The House Government Reform Committee unanimously approved a bill Thursday that would force the Office of Special Counsel to obey an executive order that traditionally has been used to protect gays in the civil service

The Office of the Special Counsel is responsible for investigating allegations of discrimination in the federal government.

Since his appointment by President Bush, Scott Bloch the director of the agency has refused to investigate claims from LGBT workers.

Appearing in May before the the Senate Homeland Security and Government Affairs subcommittee on oversight of government management, the federal workforce and the District of Columbia, Bloch said that his interpretation of the executive order, signed during the Clinton presidency, cannot be used to protect gay workers because it does not specifically name LGBT workers. (story)

"It is not something I can prosecute in my agency," Bloch told the committee. "I am limited by the enforcement statutes that you give me."

At that point Sen. Carl M. Levin (D-Mich.) asked if Bloch would recommend Congress amend the law to add sexual orientation to the protections for federal employees. Bloch declined to take a position saying that it was a matter for Congress not him to comment on.

The legislation approved Thursday in committee was the result of that encounter.

"Members of Congress are fighting for more than 2 million federal workers while a Bush appointee tries to chisel away at protections," said HRC President Joe Solmonese.

"This measure would halt the rollback of a law preventing anti-gay discrimination that has existed for three decades."

Bloch has been under fire for more than year for stonewalling complaints of discrimination by LGBT federal workers.

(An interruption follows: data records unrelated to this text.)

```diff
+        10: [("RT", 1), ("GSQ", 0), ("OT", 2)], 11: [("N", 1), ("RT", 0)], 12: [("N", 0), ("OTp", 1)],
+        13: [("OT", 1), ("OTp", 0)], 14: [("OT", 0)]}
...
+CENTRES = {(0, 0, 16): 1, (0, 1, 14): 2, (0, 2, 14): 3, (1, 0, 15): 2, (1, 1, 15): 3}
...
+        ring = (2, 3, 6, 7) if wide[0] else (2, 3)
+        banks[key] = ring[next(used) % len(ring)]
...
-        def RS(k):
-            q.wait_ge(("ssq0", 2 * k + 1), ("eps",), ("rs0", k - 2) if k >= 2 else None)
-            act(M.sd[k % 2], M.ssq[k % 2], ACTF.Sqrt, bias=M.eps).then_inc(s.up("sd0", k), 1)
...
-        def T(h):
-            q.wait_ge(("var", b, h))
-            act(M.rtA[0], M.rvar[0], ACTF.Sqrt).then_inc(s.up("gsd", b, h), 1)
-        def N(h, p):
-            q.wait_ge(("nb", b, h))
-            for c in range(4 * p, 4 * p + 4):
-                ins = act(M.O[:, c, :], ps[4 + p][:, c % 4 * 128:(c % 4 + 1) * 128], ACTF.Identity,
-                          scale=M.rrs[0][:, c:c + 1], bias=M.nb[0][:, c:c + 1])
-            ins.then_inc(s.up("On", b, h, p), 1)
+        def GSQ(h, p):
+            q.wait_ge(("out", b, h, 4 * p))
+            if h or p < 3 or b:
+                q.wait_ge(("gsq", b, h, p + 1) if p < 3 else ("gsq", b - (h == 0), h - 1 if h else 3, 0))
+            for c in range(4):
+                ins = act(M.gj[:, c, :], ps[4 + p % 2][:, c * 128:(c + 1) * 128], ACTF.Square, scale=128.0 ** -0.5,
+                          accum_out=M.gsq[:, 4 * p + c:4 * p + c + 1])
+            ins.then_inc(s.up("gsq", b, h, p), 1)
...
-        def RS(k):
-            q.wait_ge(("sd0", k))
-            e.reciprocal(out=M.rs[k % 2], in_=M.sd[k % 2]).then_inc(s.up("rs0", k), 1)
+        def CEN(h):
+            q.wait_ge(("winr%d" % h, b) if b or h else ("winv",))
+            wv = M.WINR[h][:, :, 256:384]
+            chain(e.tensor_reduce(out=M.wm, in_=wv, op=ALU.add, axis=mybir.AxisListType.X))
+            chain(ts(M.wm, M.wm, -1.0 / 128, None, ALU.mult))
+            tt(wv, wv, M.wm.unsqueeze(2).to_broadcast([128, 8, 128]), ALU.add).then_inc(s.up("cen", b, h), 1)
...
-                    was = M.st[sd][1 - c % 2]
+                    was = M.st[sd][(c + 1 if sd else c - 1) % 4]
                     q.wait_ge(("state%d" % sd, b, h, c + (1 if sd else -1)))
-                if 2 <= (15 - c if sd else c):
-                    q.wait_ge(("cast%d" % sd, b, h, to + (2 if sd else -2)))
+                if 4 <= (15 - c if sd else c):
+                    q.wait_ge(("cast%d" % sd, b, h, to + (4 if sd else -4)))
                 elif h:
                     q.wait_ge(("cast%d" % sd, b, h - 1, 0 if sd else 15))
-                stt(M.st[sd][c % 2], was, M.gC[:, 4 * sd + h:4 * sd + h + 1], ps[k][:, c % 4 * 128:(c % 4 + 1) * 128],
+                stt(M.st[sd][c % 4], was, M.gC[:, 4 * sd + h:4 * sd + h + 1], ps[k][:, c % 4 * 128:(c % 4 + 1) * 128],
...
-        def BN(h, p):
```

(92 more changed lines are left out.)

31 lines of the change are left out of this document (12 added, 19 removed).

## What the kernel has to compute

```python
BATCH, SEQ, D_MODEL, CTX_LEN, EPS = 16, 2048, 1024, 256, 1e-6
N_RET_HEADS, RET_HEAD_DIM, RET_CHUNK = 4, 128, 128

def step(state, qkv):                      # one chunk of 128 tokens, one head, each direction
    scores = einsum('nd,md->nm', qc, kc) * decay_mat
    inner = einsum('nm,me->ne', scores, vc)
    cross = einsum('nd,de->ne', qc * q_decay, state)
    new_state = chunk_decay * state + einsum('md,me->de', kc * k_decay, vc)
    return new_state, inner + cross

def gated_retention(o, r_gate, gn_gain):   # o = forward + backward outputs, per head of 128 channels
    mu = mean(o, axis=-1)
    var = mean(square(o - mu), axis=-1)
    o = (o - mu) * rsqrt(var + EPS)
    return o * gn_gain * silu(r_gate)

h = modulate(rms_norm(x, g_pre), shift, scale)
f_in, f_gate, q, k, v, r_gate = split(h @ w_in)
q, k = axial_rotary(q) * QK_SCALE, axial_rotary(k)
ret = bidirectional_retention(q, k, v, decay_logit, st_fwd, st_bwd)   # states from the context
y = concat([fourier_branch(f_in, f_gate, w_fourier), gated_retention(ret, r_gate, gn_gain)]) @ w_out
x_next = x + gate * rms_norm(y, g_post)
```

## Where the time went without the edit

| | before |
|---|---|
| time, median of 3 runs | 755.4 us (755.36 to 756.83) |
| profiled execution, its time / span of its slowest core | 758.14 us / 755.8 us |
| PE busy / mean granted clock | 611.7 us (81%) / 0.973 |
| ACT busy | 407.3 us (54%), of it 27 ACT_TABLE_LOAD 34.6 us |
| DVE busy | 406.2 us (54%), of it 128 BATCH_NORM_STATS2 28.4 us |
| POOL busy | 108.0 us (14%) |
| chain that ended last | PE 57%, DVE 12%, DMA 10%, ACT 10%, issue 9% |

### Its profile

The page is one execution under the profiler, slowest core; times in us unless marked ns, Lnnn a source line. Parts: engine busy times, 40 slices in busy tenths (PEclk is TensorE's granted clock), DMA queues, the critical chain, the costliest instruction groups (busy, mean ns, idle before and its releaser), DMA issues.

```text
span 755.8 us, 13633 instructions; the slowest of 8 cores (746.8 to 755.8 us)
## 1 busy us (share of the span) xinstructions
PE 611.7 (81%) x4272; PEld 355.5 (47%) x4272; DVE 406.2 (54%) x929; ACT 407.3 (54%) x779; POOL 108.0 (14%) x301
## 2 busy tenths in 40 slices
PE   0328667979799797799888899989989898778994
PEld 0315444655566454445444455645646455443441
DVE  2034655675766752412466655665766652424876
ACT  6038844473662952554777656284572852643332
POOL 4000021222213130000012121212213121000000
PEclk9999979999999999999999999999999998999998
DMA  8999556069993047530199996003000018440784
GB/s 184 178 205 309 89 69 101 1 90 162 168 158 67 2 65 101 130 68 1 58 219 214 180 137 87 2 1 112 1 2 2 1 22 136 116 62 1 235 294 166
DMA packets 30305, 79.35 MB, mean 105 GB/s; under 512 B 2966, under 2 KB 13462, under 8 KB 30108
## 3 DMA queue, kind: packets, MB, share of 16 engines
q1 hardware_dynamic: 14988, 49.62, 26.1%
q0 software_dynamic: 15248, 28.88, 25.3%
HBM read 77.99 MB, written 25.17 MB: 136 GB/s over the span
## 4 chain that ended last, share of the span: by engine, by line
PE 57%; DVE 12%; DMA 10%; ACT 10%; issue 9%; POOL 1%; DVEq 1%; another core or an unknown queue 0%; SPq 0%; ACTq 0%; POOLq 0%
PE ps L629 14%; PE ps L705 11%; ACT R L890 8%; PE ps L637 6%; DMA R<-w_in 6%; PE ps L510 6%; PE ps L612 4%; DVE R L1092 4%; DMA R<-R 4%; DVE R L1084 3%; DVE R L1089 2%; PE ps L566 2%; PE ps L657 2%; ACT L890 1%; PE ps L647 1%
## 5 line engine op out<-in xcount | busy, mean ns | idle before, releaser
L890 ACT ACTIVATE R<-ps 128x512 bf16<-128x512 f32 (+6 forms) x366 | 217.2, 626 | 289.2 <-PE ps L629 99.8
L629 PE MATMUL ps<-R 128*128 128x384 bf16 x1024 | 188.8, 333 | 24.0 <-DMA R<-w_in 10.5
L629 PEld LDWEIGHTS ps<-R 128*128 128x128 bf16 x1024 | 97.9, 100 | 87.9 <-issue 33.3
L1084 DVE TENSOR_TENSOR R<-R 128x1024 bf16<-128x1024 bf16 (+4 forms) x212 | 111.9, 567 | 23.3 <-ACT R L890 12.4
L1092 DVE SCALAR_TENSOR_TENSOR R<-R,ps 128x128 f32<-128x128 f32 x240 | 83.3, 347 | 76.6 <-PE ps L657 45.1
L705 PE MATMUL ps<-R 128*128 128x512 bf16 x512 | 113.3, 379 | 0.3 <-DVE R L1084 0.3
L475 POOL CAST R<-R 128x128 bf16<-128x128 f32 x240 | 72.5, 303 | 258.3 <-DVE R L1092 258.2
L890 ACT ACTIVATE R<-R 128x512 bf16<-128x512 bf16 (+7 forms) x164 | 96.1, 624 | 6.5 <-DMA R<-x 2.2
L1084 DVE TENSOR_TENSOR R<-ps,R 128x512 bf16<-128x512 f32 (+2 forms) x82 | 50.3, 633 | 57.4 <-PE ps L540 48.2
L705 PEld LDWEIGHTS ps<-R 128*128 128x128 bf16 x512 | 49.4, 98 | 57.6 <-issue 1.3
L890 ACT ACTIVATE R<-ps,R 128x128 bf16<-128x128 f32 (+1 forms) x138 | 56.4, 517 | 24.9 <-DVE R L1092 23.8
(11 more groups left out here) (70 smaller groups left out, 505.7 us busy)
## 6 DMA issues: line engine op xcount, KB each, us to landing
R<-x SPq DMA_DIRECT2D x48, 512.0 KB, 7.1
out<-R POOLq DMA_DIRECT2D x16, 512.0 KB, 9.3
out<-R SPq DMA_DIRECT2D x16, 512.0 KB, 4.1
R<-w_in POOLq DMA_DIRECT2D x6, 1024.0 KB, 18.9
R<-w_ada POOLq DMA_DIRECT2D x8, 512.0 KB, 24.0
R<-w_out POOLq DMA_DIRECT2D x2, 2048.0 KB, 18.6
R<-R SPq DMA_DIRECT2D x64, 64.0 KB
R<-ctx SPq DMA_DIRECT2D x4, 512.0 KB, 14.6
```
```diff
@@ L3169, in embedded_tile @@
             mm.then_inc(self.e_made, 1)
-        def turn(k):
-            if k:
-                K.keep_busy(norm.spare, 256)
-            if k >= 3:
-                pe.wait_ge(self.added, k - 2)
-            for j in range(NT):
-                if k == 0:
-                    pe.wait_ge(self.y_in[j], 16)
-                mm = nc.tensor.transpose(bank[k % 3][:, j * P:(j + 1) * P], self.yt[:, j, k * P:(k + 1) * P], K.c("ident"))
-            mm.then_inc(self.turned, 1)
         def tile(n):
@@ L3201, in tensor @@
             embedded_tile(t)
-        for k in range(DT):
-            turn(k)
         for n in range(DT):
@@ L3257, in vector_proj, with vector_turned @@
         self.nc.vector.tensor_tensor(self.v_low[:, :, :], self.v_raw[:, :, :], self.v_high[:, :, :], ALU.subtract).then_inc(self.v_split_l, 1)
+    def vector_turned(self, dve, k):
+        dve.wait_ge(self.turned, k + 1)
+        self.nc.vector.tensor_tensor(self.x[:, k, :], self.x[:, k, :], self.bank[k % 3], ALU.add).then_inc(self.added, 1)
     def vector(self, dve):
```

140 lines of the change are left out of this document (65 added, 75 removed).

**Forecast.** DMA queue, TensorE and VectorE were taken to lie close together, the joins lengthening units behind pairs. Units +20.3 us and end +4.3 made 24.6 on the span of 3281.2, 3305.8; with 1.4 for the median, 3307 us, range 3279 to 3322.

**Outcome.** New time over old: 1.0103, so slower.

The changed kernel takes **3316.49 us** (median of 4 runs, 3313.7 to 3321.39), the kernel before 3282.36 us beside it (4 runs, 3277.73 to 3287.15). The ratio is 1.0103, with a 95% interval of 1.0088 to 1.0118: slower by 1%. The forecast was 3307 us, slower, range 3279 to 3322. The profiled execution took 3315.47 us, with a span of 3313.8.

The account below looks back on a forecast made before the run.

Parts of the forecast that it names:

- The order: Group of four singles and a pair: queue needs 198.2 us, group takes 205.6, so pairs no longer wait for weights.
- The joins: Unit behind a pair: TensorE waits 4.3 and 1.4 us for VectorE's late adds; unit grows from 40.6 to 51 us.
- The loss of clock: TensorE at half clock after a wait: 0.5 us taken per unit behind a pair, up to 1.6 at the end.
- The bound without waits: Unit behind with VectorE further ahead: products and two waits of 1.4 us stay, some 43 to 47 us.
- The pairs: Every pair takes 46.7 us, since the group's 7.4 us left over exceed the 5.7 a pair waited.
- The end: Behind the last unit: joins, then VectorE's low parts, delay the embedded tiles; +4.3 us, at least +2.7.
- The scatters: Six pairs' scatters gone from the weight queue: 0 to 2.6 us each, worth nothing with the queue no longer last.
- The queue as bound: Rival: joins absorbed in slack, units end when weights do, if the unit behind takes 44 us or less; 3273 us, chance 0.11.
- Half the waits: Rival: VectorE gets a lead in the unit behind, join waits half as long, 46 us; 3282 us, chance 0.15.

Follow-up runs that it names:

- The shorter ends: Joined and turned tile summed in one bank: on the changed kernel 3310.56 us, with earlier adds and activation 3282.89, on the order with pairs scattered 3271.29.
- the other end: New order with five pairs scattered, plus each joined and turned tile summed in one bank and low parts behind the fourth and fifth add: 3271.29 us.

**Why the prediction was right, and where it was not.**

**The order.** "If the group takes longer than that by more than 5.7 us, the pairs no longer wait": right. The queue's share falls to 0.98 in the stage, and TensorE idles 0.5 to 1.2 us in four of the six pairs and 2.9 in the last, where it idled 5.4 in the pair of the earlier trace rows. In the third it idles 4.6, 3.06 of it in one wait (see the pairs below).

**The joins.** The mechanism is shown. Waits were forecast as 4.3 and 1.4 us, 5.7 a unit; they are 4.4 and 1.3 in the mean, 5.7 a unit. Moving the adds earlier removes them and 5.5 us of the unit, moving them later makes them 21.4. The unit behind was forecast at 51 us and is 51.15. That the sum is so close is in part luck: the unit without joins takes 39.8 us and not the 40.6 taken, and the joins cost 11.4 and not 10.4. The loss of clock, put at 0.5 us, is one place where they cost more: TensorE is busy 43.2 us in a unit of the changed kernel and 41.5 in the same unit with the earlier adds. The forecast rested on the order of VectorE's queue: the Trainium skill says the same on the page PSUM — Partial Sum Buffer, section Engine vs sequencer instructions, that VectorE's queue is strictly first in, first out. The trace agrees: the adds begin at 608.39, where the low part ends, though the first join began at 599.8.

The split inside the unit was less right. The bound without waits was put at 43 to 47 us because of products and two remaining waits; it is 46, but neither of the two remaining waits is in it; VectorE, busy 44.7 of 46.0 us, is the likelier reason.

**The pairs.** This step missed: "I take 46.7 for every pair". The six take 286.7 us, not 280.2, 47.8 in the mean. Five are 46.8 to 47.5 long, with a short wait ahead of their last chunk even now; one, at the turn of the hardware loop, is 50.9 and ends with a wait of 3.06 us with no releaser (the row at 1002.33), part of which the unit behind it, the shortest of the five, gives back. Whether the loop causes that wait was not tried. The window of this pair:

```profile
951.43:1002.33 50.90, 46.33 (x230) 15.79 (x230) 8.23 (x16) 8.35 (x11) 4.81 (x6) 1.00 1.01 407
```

In February 2004 he ordered references to sexual orientation removed from the Office of the Special Counsel website. (story) Since 1998, when President Bill Clinton issued an executive order prohibiting bias in the civil service, the OSC has taken that to include sexuality.

A month after the references disappeared from the OSC website Bloch said gay workers were no longer protected. (story)

After intense pressure from Federal Globe, an organization for gay and lesbian workers, and from Democrats on The Hill, the White House said it would honor an Executive Order signed by President Clinton

But, last September, with Bloch's approval, several union contracts negotiated with various branches of the government removed the list of categories that are protected replacing them with the more nebulous phrase "any class protected by law." (story)

"From national park rangers to emergency personnel, federal employees fill important roles in American society. The last thing they should have to worry about is a bureaucrat in Washington rolling back their employment protections," Solmonese said.